Chroma in Design and Art
Designers and painters use chroma as a tool for visual hierarchy and mood. High-chroma colors pull the eye and feel energetic or playful. Low-chroma colors recede and feel calm, sophisticated, or somber. A composition typically works best when one chroma level dominates, with accents at a contrasting level to create visual interest.
Strong chroma contrast between adjacent areas, like a vivid orange next to a muted gray, creates bold, dynamic energy. Subtle chroma contrast, where colors stay within a narrow range of vividness, produces a quieter, more harmonious feel. This principle works independently of hue and value choices, which is why a room painted entirely in blues can still feel either electric or restful depending on how vivid those blues are.
Physical pigments vary enormously in their maximum achievable chroma. Among common artist-grade acrylics, ultramarine blue reaches a Munsell chroma of about 17, pyrrole orange hits 16.1, and a standard diarylide yellow tops out around 14.7. Fluorescent pigments break past these limits (fluorescent magenta can reach 22.2) but sacrifice lightfastness, meaning they fade significantly over time. For any artist or designer choosing materials, knowing a pigment’s chroma ceiling matters as much as knowing its hue.
How Chroma Is Calculated
In digital color science, chroma is most often calculated within the CIELAB color space, where every color has three coordinates: L* for lightness, a* for the red-green axis, and b* for the yellow-blue axis.

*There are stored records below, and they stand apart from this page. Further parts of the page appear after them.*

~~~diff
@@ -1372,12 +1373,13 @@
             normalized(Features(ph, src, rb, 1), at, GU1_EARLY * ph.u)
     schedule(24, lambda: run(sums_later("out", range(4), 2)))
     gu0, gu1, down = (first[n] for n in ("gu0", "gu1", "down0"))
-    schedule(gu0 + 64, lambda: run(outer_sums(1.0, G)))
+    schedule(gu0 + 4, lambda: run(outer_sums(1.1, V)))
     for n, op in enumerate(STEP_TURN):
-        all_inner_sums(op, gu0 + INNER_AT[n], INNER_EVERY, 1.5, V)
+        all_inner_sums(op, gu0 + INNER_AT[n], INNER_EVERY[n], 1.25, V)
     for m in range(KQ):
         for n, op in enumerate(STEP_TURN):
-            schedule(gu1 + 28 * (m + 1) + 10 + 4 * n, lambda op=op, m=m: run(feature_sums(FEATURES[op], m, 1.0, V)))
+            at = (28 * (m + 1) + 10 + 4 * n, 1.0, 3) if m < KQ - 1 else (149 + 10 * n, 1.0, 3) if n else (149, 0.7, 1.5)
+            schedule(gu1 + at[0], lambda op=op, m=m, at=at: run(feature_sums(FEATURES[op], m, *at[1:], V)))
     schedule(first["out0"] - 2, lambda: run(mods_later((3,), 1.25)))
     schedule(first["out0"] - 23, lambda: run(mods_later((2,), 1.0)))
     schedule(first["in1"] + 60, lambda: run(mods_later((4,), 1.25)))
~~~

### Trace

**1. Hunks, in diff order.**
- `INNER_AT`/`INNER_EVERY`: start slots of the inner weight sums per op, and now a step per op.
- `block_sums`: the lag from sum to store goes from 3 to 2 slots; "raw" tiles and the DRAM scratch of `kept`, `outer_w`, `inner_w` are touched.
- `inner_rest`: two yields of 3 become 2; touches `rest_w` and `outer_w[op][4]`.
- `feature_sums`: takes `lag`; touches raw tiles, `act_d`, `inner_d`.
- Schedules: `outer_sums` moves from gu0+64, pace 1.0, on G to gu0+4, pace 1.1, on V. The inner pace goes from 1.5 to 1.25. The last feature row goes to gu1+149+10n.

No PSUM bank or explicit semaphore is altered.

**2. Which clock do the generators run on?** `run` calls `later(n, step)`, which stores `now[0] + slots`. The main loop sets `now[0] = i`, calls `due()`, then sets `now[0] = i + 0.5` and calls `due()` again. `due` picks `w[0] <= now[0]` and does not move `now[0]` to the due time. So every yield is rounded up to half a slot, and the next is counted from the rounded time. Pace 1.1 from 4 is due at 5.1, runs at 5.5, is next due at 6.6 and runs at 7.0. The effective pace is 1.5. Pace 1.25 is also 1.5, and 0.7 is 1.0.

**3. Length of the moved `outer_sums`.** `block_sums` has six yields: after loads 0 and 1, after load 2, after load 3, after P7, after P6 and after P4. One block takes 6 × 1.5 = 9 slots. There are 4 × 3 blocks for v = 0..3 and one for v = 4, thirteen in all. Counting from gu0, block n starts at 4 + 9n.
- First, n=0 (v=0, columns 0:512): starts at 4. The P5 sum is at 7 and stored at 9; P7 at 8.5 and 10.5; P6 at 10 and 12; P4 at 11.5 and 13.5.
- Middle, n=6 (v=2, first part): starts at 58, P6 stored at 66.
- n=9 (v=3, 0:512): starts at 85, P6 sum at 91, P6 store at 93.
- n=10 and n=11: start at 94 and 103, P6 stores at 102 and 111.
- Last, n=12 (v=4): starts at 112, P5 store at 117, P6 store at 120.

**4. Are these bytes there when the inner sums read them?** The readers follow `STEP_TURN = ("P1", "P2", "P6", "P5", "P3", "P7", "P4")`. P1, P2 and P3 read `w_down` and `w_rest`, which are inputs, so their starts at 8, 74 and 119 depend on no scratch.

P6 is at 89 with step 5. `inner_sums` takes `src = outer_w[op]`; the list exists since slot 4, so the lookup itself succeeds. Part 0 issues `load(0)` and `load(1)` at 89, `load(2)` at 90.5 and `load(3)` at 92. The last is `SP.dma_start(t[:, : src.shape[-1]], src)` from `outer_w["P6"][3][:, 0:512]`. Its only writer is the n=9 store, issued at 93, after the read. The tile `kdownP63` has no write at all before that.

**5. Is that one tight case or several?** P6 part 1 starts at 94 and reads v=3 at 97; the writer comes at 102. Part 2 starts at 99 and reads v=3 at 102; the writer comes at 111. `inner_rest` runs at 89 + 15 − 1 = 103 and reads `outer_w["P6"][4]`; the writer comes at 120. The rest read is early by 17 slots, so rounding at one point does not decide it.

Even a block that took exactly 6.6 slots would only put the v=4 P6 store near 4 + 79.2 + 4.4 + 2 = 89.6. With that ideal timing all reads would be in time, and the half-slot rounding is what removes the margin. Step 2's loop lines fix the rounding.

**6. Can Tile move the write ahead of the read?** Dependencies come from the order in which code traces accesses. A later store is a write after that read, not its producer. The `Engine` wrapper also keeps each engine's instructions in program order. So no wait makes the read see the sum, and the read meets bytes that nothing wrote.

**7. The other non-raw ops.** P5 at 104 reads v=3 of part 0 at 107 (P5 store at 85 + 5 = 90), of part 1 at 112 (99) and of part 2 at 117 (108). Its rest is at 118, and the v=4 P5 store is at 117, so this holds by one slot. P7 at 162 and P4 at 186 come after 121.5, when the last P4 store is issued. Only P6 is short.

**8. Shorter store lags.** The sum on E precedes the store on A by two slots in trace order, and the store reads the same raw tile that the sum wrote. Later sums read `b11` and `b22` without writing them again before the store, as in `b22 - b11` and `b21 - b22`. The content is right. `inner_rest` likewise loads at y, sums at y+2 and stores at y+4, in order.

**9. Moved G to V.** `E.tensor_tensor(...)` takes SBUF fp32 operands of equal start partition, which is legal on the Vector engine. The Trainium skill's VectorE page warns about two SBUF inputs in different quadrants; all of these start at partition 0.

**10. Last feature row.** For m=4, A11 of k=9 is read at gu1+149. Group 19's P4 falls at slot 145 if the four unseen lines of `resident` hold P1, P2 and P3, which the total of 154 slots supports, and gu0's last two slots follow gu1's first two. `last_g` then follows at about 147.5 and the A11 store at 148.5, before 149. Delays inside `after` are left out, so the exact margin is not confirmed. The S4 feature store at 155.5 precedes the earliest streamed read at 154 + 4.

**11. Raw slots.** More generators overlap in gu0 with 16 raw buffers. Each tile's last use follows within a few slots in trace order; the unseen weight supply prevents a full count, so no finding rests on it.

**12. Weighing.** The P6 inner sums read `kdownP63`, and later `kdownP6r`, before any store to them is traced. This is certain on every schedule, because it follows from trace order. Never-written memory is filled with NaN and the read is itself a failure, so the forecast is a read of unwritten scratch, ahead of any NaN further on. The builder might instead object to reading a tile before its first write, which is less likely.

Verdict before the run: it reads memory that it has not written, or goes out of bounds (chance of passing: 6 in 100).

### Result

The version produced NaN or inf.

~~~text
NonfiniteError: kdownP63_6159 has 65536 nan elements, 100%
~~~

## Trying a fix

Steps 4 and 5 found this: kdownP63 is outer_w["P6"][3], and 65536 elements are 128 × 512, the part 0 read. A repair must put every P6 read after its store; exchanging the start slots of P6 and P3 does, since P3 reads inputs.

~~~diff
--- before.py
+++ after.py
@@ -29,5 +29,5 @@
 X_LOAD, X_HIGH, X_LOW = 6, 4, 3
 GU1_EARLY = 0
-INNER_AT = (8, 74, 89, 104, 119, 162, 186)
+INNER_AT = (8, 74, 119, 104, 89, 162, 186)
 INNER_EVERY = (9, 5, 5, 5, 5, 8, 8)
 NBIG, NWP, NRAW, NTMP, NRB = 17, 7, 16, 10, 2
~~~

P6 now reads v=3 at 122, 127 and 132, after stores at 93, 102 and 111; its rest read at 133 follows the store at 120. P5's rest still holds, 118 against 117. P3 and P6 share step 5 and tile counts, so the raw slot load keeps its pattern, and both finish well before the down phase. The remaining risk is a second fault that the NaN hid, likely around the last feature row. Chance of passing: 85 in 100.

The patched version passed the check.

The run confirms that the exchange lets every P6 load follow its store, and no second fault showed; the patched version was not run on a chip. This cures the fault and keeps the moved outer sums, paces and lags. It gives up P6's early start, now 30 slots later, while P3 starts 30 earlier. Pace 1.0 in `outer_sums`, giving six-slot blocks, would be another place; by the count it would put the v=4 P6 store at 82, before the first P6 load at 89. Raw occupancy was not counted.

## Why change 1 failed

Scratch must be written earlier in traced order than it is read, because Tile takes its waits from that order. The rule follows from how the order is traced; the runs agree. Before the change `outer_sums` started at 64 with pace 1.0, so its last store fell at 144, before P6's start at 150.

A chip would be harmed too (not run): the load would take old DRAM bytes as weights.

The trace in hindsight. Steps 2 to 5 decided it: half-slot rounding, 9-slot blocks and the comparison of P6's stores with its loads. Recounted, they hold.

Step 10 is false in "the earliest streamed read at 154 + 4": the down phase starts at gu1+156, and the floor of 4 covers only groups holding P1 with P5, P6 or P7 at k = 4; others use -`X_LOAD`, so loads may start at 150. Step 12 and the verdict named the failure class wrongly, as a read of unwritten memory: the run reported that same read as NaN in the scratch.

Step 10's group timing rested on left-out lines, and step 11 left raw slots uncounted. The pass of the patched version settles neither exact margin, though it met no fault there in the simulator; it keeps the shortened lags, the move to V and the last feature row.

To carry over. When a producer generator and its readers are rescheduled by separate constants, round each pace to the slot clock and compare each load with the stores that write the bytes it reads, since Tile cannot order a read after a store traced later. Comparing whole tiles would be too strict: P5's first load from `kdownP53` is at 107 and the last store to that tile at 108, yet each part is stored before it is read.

Chroma (written as C*) is simply the distance from the center of that color plane, calculated as the square root of a* squared plus b* squared. A color sitting right at the center (where a* and b* are both zero) is a neutral gray with zero chroma. The farther out it sits on the color plane, the higher its chroma.
This calculation makes chroma easy to compare across different hues. Two colors with the same C* value are equally vivid in a meaningful, perceptually grounded sense, even if one is orange and the other is blue. That’s what makes chroma so useful as a universal measure of color intensity: it’s not locked to any single hue, and it’s not warped by how bright or dark a color happens to be.